Desde finales del siglo XX se ha producido una transformación profunda en la percepción social de la fauna salvaje. La creciente sensibilidad ambiental, el desarrollo del derecho ambiental europeo y la aparición de políticas de conservación han modificado el enfoque tradicional basado exclusivamente en el control y la erradicación. Actualmente, la convivencia con los grandes mamíferos constituye uno de los principales retos de la gestión ambiental contemporánea, especialmente en territorios donde confluyen espacios naturales protegidos, actividades agroganaderas y áreas rurales en proceso de despoblación.

Europa representa un caso singular a escala mundial, ya que alberga poblaciones relativamente importantes de grandes carnívoros en un territorio intensamente humanizado. España ocupa una posición estratégica en este contexto debido a la presencia de las tres especies emblemáticas. Andalucía, por su parte, constituye un escenario especialmente relevante por el papel histórico y simbólico del lince ibérico y por el debate creciente sobre la recuperación del lobo.

Actualmente, la percepción social de los grandes mamíferos es diversa y en ocasiones, contradictoria. En los entornos urbanos y entre amplios sectores de la población existe una visión positiva asociada a la conservación de la naturaleza, el ecoturismo y el valor patrimonial de la biodiversidad. Sin embargo, en muchas áreas rurales persisten conflictos vinculados a los daños al ganado, la competencia cinegética o la sensación de imposición administrativa.

Uno de los instrumentos jurídicos más relevantes para la conservación de la fauna europea es el Convenio relativo a la conservación de la vida silvestre y del medio natural en Europa, conocido como Convenio de Berna, aprobado en 1979. Estableció obligaciones para proteger especies amenazadas y sus hábitats, limitando la captura, persecución y destrucción de ejemplares. El convenio supuso un cambio de paradigma, ya que por primera vez se reconocía la necesidad de conservar la fauna salvaje a escala continental. Especies como el lobo, el oso pardo o el lince quedaron incluidas en diferentes anexos con distintos niveles de protección.

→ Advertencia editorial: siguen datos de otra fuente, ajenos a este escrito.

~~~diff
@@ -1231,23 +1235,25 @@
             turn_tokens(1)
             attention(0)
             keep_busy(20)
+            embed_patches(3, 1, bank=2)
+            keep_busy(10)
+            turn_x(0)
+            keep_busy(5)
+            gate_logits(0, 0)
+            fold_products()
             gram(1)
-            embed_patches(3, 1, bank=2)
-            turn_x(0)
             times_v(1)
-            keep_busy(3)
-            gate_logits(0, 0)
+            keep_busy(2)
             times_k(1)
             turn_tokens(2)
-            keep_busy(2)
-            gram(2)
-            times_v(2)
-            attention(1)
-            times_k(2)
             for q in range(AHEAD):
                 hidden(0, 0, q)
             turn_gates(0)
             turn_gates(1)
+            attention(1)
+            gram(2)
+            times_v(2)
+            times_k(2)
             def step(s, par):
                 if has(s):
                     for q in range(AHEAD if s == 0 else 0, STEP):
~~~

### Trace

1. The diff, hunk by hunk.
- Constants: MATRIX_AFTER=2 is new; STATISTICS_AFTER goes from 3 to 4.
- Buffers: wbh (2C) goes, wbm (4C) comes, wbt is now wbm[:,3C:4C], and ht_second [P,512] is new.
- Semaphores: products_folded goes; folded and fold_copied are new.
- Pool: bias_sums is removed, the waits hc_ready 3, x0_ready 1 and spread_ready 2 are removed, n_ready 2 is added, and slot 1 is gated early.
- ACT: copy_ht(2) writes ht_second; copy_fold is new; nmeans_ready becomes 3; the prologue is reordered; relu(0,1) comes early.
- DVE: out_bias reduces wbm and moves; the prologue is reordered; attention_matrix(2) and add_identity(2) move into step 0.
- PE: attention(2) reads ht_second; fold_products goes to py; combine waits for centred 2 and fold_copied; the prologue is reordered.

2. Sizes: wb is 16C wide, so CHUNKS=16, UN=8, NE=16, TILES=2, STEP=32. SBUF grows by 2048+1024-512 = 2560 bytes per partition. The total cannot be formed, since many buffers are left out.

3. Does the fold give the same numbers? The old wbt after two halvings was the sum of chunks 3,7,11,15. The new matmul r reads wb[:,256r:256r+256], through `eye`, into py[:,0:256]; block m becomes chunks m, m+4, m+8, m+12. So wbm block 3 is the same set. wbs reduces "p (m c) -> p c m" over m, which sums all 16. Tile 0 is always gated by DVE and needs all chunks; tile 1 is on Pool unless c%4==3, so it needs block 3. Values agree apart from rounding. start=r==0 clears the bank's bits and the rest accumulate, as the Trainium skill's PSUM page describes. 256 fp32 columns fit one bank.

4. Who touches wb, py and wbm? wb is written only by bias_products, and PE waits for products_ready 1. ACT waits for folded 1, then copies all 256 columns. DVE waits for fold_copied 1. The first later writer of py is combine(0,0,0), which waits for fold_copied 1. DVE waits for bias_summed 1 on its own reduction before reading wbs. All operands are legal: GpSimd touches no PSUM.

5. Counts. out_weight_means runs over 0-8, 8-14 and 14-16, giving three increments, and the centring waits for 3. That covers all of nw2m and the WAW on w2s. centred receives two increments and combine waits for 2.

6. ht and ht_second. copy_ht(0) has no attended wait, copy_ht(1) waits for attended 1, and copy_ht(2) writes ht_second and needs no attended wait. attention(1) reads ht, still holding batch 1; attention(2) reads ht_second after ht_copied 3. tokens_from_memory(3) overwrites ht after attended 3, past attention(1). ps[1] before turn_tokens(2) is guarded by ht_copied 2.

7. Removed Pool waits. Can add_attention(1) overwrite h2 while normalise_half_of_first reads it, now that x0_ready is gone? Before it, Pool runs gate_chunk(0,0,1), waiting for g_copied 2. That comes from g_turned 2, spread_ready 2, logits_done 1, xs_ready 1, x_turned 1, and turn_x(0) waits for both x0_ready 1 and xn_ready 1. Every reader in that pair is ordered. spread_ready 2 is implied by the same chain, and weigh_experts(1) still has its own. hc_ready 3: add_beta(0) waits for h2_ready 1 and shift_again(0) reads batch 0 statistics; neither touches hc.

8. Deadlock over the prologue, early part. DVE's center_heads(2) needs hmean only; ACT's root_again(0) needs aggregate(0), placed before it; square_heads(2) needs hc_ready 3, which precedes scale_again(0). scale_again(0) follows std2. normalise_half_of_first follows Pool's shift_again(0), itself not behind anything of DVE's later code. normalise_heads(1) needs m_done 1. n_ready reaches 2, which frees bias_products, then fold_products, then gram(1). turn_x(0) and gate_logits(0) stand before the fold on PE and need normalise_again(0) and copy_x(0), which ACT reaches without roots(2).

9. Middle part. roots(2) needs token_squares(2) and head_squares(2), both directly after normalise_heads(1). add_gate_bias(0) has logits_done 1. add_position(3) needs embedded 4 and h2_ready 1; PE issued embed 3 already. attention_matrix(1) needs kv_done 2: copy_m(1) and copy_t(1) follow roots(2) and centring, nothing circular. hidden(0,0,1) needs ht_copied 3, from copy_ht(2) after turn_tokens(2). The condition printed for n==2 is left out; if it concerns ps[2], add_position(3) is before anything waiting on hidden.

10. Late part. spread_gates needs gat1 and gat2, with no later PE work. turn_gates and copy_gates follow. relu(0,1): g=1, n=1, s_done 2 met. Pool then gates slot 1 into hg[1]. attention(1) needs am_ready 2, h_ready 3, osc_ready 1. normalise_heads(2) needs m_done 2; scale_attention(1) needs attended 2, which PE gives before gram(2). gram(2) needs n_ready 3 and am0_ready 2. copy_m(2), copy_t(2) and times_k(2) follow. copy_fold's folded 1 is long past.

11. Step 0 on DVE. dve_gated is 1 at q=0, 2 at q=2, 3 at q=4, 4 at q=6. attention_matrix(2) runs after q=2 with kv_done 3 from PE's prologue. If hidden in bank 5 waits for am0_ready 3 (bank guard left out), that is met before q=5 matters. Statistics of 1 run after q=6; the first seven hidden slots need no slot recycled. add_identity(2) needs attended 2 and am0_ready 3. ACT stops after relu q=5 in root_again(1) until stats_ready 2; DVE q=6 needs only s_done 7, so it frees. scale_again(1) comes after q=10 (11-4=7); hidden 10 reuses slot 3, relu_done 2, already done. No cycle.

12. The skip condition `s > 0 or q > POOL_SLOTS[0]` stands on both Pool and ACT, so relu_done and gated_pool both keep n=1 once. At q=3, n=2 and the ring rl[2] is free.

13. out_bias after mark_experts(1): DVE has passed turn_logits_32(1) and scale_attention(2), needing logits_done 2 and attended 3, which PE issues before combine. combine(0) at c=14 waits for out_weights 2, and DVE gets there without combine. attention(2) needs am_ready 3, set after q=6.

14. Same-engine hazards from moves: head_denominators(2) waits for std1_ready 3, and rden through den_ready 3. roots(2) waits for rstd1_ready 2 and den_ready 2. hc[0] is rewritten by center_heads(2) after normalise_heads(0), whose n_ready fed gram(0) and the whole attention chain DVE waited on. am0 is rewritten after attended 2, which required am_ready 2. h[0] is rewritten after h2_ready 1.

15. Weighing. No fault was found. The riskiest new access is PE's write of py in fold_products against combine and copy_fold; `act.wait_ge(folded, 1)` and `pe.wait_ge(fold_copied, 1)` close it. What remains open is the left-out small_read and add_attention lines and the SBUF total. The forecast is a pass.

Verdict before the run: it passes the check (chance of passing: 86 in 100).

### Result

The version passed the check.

La Unión Europea reforzó la protección mediante la Directiva 92/43/CEE, conocida como Directiva Hábitats. Esta norma constituye el eje central de la conservación de especies y espacios naturales europeos. Establece medidas de conservación estricta para numerosas especies de grandes mamíferos y obliga a los Estados miembros a designar Zonas Especiales de Conservación integradas en la Red Natura 2000, que representa actualmente la mayor red coordinada de espacios protegidos del mundo. Su objetivo no es excluir las actividades humanas, sino garantizar que estas sean compatibles con la conservación de la biodiversidad. En el caso de los grandes mamíferos, la directiva promueve la coexistencia mediante medidas preventivas, compensaciones económicas y planes de gestión.

En las últimas décadas, la Comisión Europea ha impulsado políticas orientadas a la coexistencia entre grandes carnívoros y actividades humanas, y ha insistido en que la conservación a largo plazo solo es viable si existe aceptación social. Por ello, las políticas actuales intentan combinar protección ecológica y sostenibilidad económica.

No obstante, el debate sigue siendo intenso. Algunos estados miembros y regiones rurales consideran excesivamente restrictiva la protección de determinadas especies, especialmente del lobo. Las discusiones sobre la flexibilización de los niveles de protección reflejan la dificultad de armonizar intereses ecológicos y productivos.